Probably the best fun way to go road racing ever. It's on 14 to I comp. methanol fuel, a race motor, cheap to build, reliable, and as fast as a molnar manx. :

4 valve Norton Manx
 
This really does it for me. It is not eligible for any Australian road race class. Now why would that be the case ? You could build it for less that $5000 and it would be cheap to race and you would not be destroying a piece of history. I suggest we tend to put ourselves in a straight jacket when we race :

4 valve Norton Manx
 
acotrel said:
If we really want to race and have fun, we need a development class for 500cc air-cooled singles with no other rules. That way we can use up all the old Jawa speedway motors and other brands, and the racing would be much cheaper with no cheating. 'The best rules is no rules' ?

You mean like these?

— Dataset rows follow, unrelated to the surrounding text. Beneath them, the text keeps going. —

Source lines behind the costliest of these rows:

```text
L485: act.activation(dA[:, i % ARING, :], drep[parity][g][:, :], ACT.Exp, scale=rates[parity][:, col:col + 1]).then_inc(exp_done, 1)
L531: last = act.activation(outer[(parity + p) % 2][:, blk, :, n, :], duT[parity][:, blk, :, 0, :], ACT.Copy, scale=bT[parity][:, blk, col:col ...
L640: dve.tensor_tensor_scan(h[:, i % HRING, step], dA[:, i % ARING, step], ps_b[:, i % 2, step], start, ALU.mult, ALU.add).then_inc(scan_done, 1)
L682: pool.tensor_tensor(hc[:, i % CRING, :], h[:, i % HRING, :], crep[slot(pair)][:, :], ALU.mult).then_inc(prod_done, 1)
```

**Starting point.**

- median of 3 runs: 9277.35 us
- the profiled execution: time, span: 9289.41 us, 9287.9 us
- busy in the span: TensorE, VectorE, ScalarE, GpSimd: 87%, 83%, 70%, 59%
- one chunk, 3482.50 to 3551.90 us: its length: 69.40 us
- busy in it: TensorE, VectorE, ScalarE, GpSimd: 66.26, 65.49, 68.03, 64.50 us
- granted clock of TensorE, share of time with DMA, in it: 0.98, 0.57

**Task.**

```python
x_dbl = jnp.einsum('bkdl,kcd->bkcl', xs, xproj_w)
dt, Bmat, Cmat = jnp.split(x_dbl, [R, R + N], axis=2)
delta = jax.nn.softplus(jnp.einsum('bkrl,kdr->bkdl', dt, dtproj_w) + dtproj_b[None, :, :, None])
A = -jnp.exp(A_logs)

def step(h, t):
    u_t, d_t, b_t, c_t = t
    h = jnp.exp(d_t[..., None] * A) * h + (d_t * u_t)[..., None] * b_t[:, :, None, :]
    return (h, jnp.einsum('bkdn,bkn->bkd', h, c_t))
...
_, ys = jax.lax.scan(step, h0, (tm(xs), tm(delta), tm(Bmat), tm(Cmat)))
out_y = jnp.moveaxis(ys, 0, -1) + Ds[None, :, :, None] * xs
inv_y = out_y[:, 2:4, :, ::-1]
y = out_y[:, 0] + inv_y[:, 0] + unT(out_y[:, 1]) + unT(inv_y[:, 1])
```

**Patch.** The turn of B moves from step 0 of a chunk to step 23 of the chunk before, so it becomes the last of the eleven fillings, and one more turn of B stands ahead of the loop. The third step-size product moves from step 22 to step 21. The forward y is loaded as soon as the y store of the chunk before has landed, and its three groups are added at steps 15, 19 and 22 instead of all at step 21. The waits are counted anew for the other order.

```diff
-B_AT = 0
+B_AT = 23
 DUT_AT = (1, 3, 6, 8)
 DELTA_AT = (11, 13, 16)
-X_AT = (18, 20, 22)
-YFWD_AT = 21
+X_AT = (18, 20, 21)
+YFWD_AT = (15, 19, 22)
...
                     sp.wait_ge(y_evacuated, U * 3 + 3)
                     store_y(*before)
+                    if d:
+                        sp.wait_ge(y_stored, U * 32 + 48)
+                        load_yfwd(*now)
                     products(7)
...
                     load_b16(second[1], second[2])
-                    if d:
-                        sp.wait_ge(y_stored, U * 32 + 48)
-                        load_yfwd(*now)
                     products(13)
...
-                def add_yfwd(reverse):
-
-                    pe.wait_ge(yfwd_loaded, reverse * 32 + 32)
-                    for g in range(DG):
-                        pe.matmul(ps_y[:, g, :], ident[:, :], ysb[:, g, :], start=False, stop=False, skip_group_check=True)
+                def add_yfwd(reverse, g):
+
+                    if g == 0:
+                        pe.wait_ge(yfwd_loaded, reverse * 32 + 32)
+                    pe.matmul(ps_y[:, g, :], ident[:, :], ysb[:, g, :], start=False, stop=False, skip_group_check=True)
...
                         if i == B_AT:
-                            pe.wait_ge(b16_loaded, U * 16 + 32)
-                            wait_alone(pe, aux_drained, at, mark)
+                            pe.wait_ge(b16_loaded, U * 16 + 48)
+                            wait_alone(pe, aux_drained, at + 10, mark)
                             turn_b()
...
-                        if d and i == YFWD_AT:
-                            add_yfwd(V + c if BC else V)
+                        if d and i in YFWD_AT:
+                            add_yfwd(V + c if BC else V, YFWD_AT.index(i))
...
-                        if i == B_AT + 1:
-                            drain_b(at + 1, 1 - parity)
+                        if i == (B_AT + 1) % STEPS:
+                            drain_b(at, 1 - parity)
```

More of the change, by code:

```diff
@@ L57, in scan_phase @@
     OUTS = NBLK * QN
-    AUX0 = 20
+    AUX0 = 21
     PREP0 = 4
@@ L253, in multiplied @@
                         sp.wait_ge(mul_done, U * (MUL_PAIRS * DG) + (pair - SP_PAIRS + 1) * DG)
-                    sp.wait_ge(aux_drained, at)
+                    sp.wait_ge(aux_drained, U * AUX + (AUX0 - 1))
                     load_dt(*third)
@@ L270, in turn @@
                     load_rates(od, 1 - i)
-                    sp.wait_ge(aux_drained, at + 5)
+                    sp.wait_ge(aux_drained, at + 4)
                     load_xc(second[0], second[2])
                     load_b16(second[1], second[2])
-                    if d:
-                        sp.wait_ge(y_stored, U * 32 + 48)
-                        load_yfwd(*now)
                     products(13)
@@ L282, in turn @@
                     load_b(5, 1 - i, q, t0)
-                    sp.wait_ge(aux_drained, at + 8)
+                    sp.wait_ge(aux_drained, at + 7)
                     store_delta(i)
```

These are two of our team bikes that we raced here in AHRMA Supermono/Sound of Singles classes, one with a Yamaha SRX-6 engine de-stroked to fit the 500 class, and the other with a Honda Ascot 500 cc engine, both air-cooled singles, but in our own chassis designs. We got a lot of class wins with them, but they were eventually outclassed by modern water-cooled bikes that run in the same class. My racing partner (the frame designer) got the bug to get back on the track after a 10 year break, so he rode the Yamaha in a few AHRMA races this year, just for old times sake. We'll probably do that again in 2015.

4 valve Norton Manx


4 valve Norton Manx


We also raced a Ron Wood SJ600 with a Rotax air-cooled single in the open singles classes. I eventually converted it to the water-cooled head twin cam version, but these pictures show it with the air-cooled engine. I raced it as an open singles bike, but with the 500 cc Rotax engine in place it would also fit your specifications for the class. The rider is of course me in my younger days (relatively younger, that is), with the bike still pretty much as Ron sold it. I later upgraded it a lot. The last picture shows it in it's current configuration.

4 valve Norton Manx


4 valve Norton Manx


4 valve Norton Manx


You did say 500 cc air-cooled singles with no other rules. Or were you thinking of only vintage singles with modern updates, or some other sort of restrictions to keep modern bikes out?

Ken
 
When I race, I don't care what year the other bikes were manufactured. It is about the technology being similar. Obviously 4 valve motors give about 10% power advantage compared with a 2 valve motors, however I can live with that. Is your race class a normal AHRMA or AMA class ? I really love those photos you posted - made me feel the urge again and gave me hope that there is still sanity somewhere on the planet. It would be really interesting to race a Molar Manx against those bikes. And I cannot see why it should not be done. I've seen races here at Phillip Island with 60s two strokes racing against original manxes - seems obscene to me.
I don't know why, however I really dislike modern historic racing. Either you really race or you do demonstrations. There is no middle ground as far as I am concerned. The bikes in the photos you've posted are the real deal, and worth racing against.
I believe that there should also be development classes for aircooled four stroke twins up to 1000cc . We haven't seen a 750cc Paton yet. I'd love to race the Seeley Commando against a Paul Smart Replica Ducati.